İronik olarak göçmenlik, birçok başka etkenin yanı sıra, ulusal geleneklerin devamını sağlayan ‘otantik’ mutfakların yeniden keşfedilmesi ve korunmasına yol açıyor.
Ulusal düşünce, ulusal mutfakları inşa ederken çağdaş milliyetçilik, yemek mirasıyla tazelenen bir ‘kırsal ulus’ nostaljisi yarattı.
Mutfak diplomasisi öylesine büyüdü ki; Somut Olmayan Kültürel Varlıkların Korunmasına İlişkin UNESCO Sözleşmesi 2010’dan itibaren yemekleri de listesine almak zorunda kaldı.
Listeye ilk girenler; Fransız Gastronomi Yiyecekleri, geleneksel Meksika Mutfağı ve Akdeniz Diyeti idi (ki İtalya, İspanya, Fas, Kıbrıs, Portekiz ve Hırvatistan’a ait olduğu nitelendirilen bu diyette bizim eksikliğimizi hissetmemek mümkün değil).
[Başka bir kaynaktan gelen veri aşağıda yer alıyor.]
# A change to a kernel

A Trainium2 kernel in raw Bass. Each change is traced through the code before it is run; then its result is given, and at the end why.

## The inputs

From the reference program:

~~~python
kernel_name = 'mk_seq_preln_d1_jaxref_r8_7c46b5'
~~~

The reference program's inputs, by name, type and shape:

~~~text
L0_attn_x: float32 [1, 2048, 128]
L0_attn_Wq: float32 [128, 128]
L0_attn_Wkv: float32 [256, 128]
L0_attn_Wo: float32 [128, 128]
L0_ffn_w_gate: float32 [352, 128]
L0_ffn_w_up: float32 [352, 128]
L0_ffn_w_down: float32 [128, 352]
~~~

Sonraki yıllarda Türkiye döner, lavaş, yufka, Türk Kahvesi ve siyah çay kültürü ile temsil edilmeye başlandı.
Bu gelişmelerden hareketle akademisyenler, milliyetçiliğe yönelik yeni bir ilginin parçası olarak, millet algısı ve ulusal kimliğin inşasında mutfağın rolünü araştırmaya başladılar.
Ülkeler arasındaki eski ve yeni düşmanlıklar genellikle mutfak üstünden körükleniyor. Korunan coğrafi işaretler, etiketlemenin karmaşıklığı, küresel politik tartışmalara yol açıyor.
İngiltere Başbakanı Winston Churchill, gastro-diplomasiyi uluslararası devlet insanları üzerinde etkili olmak için ‘temel bir araç’ olarak nitelendirmişti.
Amerikan Başkanı Nixon‘ın, 1972’de Çin Başkan’ı Zhou Enlai ile yemek yerken, o zaman beyaz Batılılar arasında yaygın olmayan yemek çubukları ile yemek yemesi, Çin açılımının başlangıç anlarından biri olarak kabul edilmişti.
İsrail ve Filistin arasındaki falafel ve humusun mülkiyeti üzerindeki miras savaşı, gastro-kimliğin küresel itibar değerini gösteriyor.